Take every line from the data that has the word "windowed" in it.

◇ ◇ ◇ ◇ ◇

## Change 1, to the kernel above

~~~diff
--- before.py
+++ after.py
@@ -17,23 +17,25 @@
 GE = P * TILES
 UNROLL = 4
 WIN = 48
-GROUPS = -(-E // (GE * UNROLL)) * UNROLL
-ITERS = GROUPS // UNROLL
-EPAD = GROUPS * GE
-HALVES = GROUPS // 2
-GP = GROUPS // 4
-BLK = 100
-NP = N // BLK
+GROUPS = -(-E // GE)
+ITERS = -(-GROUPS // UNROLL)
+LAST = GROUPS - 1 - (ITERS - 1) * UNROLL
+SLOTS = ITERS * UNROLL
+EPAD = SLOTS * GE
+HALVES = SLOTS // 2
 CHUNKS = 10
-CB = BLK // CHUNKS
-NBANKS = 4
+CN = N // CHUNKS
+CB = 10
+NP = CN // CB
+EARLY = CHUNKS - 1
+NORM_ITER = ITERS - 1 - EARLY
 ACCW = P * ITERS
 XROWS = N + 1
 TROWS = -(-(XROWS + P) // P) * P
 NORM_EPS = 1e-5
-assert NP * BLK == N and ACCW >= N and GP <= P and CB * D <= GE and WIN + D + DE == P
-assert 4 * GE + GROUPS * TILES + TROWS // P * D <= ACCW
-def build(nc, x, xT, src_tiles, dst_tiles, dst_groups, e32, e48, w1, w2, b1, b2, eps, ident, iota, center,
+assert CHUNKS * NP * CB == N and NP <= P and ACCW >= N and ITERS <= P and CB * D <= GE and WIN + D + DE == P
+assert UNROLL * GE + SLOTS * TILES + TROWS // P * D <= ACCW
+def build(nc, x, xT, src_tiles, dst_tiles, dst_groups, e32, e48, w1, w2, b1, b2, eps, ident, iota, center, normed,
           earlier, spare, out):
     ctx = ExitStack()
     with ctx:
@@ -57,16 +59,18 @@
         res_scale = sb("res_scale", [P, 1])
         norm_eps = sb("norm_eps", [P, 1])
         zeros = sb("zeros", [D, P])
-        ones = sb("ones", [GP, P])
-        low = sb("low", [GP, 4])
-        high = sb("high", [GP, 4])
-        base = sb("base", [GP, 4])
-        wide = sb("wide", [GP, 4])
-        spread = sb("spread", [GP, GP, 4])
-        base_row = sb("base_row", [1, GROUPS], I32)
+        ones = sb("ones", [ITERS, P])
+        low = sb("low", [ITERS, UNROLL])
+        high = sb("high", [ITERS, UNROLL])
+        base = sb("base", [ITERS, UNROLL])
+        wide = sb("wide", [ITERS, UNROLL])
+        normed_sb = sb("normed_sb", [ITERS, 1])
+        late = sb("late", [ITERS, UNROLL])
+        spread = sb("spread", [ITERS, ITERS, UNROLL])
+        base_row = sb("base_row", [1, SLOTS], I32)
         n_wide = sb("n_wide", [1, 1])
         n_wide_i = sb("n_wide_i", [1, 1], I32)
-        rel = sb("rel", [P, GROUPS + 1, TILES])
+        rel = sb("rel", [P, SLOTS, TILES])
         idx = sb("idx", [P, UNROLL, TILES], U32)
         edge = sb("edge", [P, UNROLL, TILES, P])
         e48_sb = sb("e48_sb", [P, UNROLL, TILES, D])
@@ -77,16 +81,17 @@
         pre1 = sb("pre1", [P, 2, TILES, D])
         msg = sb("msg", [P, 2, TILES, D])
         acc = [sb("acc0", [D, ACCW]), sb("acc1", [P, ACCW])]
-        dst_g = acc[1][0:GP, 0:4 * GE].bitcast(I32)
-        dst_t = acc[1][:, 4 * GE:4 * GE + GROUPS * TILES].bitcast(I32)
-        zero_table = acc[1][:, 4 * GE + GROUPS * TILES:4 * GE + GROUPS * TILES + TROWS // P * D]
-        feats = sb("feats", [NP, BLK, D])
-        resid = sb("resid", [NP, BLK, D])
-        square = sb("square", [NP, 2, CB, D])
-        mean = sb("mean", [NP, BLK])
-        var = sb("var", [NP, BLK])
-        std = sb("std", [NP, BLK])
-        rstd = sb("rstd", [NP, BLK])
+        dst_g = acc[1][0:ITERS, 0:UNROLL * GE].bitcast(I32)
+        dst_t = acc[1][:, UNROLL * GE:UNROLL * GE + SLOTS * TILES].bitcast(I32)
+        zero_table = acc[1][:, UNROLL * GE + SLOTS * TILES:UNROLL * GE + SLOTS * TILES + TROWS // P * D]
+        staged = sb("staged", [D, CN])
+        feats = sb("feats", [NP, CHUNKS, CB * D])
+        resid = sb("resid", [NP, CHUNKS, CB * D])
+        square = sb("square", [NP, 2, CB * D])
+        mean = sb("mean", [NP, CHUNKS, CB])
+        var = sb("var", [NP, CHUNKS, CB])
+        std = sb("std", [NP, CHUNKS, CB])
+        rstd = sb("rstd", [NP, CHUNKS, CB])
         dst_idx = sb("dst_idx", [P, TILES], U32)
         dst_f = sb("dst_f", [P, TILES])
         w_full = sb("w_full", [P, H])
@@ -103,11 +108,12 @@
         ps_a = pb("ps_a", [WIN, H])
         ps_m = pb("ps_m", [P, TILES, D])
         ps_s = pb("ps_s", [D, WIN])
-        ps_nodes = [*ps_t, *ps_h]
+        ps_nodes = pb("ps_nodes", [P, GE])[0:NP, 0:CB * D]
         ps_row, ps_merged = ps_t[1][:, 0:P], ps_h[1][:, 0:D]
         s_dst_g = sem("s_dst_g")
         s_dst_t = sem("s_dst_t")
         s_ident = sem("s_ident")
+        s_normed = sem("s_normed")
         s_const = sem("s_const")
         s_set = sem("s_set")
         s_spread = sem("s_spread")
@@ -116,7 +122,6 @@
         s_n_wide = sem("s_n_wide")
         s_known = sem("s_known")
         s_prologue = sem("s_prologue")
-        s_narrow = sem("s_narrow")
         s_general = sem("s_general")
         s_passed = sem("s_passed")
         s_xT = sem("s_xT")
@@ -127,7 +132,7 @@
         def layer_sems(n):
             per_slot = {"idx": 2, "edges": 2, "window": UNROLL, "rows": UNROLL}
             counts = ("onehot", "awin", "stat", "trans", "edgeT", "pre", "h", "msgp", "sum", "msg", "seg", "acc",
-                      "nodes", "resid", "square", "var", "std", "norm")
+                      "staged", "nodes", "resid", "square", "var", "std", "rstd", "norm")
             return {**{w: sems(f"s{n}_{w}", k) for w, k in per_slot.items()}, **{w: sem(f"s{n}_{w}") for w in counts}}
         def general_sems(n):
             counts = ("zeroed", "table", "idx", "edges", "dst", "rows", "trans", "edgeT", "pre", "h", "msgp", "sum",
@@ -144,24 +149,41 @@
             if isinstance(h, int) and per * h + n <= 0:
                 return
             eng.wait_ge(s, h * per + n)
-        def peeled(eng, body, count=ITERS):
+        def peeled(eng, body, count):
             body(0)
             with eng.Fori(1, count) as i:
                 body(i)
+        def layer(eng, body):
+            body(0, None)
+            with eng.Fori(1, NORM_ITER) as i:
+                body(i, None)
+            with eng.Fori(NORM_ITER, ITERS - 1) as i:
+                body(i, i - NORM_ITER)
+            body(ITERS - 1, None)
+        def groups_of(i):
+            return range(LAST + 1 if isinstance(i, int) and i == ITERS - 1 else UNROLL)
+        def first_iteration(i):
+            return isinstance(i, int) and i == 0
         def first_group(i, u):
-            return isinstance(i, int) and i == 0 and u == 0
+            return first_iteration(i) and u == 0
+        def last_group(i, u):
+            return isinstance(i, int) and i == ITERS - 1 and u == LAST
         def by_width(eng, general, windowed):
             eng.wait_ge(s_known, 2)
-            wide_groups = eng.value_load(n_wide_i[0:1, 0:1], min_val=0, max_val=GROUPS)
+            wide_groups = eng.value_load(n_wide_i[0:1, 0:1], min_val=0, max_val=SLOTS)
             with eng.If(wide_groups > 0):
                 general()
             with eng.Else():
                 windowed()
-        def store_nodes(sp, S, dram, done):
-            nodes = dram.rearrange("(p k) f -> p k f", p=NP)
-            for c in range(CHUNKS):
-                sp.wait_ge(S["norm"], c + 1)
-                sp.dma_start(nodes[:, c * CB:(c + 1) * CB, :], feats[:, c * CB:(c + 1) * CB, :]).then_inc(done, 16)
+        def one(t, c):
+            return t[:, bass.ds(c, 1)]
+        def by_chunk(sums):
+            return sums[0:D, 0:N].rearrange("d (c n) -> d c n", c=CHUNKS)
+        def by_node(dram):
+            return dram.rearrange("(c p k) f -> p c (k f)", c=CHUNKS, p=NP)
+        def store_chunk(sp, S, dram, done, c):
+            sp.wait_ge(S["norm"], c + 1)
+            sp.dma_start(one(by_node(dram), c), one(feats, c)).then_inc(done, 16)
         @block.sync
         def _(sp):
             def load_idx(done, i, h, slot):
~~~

◇ ◇ ◇ ◇ ◇

Output for this exercise:
         def by_width(eng, general, windowed):
                 windowed()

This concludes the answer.